あの女が振るっていたナイフだ。耳元で女の声が囁かれた。
「―――アンタ、何?」
強者が弱者と同じように隠れ忍ぶ。それこそが、知恵という人間の厄介な所。
憎悪が向く言葉によって意識が散った瞬間に私はこいつらに気取られたみたいだった………どうする?
正面からじゃ勝てない。それは知ってる。それでも命を握られているというのは不快だった。
「………離れ、ッあ、が………?!」
首に鋭い痛みが奔った。
視界の端に映るナイフにはべったりと血がついている。私の、血?
「あっそ。まあ隠れてる時点で碌な奴じゃないだろうし、死んで」
首、斬られた?
地面に、一糸纏わぬ私の身体に血が流れていく。手で抑えるがその程度じゃ止まらないほどに大量の出血が発生していた。
「ファハド!ヴィヨン!変なのに聞かれてたよ!」
女が私の隠れていた茂みを明らかにするように草木を切り落とし、男たちの方へと向かっていく。

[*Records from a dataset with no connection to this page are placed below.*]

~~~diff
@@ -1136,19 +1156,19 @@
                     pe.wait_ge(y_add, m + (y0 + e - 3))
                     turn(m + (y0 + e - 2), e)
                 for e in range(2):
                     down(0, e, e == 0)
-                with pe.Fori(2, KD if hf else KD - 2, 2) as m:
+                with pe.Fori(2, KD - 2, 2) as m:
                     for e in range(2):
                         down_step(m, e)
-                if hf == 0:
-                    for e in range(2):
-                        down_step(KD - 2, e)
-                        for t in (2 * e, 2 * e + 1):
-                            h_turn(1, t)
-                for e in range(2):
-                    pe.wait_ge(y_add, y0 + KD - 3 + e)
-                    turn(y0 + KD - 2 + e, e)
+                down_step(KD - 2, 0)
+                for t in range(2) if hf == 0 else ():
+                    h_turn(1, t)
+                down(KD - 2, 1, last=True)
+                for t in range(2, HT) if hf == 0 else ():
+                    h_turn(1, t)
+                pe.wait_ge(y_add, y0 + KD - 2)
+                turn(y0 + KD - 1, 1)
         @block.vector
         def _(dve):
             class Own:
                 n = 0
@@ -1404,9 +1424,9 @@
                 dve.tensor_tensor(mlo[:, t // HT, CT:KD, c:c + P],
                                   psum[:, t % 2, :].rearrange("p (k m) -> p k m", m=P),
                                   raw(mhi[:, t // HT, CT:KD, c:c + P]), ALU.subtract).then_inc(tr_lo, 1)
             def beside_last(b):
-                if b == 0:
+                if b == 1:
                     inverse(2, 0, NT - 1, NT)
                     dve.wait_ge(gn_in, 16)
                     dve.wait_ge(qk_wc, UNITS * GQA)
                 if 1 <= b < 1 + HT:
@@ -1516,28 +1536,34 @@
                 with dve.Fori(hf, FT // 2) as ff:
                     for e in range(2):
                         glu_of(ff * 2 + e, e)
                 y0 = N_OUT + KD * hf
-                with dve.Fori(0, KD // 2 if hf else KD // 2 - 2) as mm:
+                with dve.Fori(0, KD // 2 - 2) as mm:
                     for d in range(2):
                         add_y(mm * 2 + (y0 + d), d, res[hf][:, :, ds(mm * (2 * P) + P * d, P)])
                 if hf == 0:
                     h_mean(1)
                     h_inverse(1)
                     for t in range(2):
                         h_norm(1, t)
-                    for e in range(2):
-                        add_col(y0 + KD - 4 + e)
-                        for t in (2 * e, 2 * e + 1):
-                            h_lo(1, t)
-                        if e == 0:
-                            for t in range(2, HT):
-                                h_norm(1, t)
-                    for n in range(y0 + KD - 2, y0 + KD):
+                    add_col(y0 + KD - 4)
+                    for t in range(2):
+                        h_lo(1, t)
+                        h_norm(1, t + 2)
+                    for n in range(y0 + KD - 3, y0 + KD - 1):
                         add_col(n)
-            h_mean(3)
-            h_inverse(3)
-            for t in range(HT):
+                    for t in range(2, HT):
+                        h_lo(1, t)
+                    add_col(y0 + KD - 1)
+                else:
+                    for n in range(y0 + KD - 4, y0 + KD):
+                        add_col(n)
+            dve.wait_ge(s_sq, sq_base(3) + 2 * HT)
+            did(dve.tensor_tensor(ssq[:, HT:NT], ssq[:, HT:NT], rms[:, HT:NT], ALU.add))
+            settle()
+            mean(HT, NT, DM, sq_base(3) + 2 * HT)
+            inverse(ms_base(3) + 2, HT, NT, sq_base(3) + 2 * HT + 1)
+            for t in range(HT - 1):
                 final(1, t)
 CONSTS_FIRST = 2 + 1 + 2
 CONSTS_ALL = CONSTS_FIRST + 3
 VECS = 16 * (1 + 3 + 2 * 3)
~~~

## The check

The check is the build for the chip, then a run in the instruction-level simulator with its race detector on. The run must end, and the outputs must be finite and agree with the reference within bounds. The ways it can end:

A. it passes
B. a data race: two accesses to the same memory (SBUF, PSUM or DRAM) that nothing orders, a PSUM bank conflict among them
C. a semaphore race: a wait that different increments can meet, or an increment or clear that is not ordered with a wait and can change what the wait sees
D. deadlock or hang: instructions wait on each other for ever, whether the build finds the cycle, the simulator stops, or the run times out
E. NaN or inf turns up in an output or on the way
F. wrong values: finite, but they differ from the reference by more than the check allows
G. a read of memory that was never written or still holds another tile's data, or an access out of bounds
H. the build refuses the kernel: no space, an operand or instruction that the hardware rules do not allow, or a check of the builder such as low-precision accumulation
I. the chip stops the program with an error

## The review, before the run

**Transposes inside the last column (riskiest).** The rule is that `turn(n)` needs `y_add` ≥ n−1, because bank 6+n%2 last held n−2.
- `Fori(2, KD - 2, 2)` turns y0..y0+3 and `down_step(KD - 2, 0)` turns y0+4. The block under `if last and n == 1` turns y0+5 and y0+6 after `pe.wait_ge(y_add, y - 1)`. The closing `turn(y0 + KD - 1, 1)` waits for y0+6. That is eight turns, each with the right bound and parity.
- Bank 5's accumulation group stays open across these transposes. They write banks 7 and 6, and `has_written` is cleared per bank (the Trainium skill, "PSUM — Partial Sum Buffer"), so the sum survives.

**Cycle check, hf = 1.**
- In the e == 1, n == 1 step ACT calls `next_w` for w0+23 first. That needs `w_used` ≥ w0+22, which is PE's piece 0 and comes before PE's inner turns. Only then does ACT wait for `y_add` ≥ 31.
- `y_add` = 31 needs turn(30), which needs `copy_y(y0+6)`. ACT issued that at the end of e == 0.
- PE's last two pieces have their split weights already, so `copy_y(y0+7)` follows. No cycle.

ぼたぼたと垂れ落ちていく血、私の命。首筋を握る指に力が入っていく。
「………こいつは、なんだ?」
「紅い瞳、魔物か?だがまるで人間のようだのう」
「どっちだっていいよ!」
しぬ、死ぬ………死ぬ?
こんなにあっけなく?まだ、強くも何もなれてない。声の主を殺せてない。レインを食べれてない。
「あの臍の上のものは魔核か?」
「うわあ、随分と小さなお嬢さんかと思ったら、新種の魔物かあ………」
「あんた変態?あんな子供に欲情してんの?」
「失礼な事を言わないでくれよ………本当に子どもだったら保護が必要かもしれないだろ?まあ魔物なら殺せば―――」
死ねない。それが答えだ。でもこのままじゃ死ぬ。今まで負傷してきた部位とは違って、今回傷を負ったのは致命的な部分だから。
血肉が欠けた。じゃあどうするか、答えは簡単。喰って補給する。獲物は、お前たちだ。
瞳の紅さが増す。勝てるか勝てないかじゃない。殺して、喰う。どんな手を使ってでも生きる、その決意は未だ揺らいでなどいないのだから。